[Records contained in a dataset]
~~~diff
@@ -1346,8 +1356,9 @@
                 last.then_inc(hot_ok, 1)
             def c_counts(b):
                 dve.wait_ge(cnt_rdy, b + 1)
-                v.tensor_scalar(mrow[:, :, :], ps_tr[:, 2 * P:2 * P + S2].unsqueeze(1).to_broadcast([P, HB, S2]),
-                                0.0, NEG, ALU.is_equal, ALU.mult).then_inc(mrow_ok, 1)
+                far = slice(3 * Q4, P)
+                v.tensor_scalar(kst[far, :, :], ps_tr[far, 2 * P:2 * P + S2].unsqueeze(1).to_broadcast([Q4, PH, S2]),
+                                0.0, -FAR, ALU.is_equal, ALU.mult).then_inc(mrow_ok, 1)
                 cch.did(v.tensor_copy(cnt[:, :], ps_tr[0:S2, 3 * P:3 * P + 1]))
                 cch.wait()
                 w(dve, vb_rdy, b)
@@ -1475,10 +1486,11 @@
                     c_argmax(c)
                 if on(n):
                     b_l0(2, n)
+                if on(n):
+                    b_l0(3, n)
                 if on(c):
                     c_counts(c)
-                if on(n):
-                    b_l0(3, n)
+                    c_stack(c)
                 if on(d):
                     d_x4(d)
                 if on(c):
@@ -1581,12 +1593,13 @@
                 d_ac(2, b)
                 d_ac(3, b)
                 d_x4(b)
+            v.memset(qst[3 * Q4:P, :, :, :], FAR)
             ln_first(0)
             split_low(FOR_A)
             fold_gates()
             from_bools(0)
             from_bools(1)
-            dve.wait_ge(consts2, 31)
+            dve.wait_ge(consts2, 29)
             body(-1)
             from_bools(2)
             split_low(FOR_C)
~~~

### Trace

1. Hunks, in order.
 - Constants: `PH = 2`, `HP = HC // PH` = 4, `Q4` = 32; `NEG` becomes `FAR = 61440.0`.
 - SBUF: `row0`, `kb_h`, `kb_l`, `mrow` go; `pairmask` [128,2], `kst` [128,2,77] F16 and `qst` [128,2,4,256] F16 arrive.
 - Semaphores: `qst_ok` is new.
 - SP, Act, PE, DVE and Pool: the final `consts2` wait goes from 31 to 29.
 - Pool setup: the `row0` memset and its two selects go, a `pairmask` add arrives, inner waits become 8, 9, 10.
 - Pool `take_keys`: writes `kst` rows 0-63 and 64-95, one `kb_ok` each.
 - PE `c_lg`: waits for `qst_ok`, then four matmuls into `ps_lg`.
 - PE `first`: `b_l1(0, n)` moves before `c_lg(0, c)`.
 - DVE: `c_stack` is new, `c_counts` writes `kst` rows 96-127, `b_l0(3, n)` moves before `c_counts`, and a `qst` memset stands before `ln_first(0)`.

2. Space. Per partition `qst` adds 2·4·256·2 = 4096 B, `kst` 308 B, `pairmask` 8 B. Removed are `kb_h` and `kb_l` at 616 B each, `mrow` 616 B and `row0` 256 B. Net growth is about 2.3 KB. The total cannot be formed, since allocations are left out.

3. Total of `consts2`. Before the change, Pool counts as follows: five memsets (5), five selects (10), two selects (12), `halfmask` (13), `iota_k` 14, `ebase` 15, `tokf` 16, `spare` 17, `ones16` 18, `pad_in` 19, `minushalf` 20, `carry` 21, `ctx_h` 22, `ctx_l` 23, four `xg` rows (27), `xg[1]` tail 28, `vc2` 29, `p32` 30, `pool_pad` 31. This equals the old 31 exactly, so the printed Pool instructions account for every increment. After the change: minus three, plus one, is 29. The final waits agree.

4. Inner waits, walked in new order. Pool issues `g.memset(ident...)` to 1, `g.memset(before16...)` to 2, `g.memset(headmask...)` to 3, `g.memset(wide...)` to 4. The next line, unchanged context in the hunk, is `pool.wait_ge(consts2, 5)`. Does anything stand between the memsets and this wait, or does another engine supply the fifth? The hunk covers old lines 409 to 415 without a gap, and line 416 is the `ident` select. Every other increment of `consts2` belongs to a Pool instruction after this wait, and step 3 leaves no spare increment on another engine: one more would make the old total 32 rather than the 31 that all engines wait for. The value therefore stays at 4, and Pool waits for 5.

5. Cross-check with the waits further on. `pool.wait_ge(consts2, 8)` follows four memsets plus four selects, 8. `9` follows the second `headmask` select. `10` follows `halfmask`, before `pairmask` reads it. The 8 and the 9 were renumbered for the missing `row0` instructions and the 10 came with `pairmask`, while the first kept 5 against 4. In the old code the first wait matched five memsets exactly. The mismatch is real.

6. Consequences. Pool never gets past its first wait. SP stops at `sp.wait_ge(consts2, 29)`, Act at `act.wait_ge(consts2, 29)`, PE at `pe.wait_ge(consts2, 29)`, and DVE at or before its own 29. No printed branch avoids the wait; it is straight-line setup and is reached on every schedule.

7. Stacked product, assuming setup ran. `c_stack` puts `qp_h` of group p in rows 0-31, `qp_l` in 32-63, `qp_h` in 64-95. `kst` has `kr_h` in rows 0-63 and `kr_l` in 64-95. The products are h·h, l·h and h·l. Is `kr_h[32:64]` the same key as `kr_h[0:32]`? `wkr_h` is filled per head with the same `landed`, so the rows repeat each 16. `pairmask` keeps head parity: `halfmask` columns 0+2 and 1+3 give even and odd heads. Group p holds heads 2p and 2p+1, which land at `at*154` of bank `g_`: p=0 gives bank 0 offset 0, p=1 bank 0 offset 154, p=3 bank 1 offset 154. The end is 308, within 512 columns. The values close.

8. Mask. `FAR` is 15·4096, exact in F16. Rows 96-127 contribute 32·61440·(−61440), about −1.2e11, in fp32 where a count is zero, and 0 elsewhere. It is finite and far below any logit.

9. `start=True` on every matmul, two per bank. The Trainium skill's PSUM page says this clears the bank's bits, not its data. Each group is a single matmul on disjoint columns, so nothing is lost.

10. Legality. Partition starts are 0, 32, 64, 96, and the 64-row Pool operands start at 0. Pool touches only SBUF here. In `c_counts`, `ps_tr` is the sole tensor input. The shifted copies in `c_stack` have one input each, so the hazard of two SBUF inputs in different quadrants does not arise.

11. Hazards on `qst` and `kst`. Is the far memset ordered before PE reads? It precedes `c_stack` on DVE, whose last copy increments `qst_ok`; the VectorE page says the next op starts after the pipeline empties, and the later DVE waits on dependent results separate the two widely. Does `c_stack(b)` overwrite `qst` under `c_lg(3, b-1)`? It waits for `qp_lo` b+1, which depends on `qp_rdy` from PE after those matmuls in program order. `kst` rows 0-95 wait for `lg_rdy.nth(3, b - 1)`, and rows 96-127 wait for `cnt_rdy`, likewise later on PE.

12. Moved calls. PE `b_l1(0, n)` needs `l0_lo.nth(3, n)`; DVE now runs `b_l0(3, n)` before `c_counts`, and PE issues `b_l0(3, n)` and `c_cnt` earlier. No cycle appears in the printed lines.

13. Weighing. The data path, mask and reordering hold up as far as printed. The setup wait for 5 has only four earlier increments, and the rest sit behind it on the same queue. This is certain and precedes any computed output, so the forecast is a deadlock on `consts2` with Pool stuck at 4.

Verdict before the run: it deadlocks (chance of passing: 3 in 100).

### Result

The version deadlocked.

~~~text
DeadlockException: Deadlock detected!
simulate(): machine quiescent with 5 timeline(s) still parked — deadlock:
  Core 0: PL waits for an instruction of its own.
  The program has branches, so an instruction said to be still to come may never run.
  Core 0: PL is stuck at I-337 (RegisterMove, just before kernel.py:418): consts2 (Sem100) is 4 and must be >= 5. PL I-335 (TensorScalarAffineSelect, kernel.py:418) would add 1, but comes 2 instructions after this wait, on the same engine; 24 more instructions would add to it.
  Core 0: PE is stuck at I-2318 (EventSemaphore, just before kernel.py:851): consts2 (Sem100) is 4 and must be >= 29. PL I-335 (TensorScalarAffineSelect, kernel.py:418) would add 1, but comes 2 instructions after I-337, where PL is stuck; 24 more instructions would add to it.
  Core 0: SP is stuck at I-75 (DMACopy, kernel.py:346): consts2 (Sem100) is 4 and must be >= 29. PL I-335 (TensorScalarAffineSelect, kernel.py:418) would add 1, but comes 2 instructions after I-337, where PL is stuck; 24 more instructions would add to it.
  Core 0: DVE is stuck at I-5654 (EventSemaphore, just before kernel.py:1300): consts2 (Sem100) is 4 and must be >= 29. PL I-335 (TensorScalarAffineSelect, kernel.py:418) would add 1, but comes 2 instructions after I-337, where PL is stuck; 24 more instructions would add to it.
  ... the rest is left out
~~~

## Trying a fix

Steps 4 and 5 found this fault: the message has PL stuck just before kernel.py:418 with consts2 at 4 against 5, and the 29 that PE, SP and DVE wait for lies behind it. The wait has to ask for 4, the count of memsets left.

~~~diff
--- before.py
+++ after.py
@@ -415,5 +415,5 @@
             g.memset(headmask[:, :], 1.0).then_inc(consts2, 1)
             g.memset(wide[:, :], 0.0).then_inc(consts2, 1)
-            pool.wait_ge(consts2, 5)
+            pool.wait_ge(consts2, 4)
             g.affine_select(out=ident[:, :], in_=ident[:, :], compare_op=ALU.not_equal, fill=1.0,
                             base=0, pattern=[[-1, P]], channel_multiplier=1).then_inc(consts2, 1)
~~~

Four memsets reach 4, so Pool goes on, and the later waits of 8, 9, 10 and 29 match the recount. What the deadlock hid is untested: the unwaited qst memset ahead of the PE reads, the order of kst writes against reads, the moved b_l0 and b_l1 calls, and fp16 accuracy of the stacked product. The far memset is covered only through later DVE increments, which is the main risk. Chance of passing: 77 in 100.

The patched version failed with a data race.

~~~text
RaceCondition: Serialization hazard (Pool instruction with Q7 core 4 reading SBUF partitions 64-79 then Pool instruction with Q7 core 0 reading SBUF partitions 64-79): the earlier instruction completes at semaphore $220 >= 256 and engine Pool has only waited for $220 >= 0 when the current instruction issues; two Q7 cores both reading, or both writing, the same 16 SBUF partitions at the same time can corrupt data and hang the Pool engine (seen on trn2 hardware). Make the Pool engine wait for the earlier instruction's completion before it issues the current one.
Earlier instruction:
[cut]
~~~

*ASSIGNMENT:* Collect every line above that contains the word "still".

*SOLVED EXERCISE:*
simulate(): machine quiescent with 5 timeline(s) still parked — deadlock:
  The program has branches, so an instruction said to be still to come may never run.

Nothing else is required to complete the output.